The entries below hold a line with "a third block." and a line with "the one after.". Return those lines and all that lie between them, exactly and only.

******

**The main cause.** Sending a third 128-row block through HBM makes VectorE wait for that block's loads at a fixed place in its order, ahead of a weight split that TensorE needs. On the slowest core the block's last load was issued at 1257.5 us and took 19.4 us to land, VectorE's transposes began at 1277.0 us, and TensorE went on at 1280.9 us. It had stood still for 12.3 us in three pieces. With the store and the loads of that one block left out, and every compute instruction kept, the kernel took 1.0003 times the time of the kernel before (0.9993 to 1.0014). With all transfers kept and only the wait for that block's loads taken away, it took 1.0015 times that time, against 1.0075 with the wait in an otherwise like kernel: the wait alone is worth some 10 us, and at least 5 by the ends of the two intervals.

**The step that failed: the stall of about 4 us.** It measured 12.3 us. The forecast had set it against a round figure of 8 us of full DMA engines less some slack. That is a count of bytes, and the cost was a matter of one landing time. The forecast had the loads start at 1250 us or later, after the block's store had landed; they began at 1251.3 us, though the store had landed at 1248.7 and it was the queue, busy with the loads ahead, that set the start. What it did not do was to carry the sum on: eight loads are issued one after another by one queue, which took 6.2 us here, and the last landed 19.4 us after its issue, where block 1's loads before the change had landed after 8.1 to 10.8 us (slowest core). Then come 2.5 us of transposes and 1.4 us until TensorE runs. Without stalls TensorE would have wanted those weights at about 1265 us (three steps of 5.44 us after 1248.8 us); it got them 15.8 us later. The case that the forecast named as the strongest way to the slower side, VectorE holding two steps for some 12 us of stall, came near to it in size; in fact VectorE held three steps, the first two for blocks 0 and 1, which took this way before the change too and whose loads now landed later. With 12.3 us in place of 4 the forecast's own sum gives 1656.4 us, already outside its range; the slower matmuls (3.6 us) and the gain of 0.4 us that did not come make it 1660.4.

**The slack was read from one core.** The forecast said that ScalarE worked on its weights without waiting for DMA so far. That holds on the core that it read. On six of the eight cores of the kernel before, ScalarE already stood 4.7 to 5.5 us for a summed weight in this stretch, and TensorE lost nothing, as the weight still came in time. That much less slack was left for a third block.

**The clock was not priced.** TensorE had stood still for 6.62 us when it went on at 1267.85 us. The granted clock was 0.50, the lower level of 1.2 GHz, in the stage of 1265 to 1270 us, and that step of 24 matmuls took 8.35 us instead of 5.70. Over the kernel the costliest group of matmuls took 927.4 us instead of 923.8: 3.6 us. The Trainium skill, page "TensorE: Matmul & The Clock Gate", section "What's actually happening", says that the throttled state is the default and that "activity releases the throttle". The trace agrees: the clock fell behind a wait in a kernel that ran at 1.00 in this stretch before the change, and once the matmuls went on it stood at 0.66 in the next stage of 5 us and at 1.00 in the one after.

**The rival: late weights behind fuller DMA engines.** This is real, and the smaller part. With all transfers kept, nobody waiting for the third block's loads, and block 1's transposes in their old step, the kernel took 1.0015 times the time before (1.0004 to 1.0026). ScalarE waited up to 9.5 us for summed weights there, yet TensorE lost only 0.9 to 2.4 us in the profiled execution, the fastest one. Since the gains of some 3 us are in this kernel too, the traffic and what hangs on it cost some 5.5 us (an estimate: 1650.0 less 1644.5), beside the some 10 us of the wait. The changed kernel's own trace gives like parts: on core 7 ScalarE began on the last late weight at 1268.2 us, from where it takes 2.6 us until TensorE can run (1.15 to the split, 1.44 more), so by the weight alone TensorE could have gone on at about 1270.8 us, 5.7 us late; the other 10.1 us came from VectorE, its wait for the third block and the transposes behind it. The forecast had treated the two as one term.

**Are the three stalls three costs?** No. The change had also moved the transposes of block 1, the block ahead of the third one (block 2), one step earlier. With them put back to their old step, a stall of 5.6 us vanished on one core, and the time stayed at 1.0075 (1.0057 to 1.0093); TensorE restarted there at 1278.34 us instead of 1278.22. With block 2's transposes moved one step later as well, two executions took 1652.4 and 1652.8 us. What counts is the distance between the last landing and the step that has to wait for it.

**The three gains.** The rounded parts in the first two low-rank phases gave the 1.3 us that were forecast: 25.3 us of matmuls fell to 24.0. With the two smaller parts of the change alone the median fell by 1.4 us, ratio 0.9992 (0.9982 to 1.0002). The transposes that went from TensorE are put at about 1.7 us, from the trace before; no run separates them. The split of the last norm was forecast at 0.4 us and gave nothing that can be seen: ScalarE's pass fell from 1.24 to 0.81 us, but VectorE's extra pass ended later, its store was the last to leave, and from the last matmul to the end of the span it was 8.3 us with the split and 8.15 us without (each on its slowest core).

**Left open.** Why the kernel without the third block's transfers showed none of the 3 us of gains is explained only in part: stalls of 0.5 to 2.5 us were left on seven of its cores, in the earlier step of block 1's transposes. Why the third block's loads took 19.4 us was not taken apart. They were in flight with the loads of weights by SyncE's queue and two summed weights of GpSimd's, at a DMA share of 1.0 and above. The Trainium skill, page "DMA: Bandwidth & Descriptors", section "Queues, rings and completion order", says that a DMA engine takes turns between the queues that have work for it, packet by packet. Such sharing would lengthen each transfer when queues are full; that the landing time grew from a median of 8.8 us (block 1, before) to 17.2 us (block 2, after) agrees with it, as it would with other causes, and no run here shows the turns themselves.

******

__Response to this task__:
**The slack was read from one core.** The forecast said that ScalarE worked on its weights without waiting for DMA so far. That holds on the core that it read. On six of the eight cores of the kernel before, ScalarE already stood 4.7 to 5.5 us for a summed weight in this stretch, and TensorE lost nothing, as the weight still came in time. That much less slack was left for a third block.

**The clock was not priced.** TensorE had stood still for 6.62 us when it went on at 1267.85 us. The granted clock was 0.50, the lower level of 1.2 GHz, in the stage of 1265 to 1270 us, and that step of 24 matmuls took 8.35 us instead of 5.70. Over the kernel the costliest group of matmuls took 927.4 us instead of 923.8: 3.6 us. The Trainium skill, page "TensorE: Matmul & The Clock Gate", section "What's actually happening", says that the throttled state is the default and that "activity releases the throttle". The trace agrees: the clock fell behind a wait in a kernel that ran at 1.00 in this stretch before the change, and once the matmuls went on it stood at 0.66 in the next stage of 5 us and at 1.00 in the one after.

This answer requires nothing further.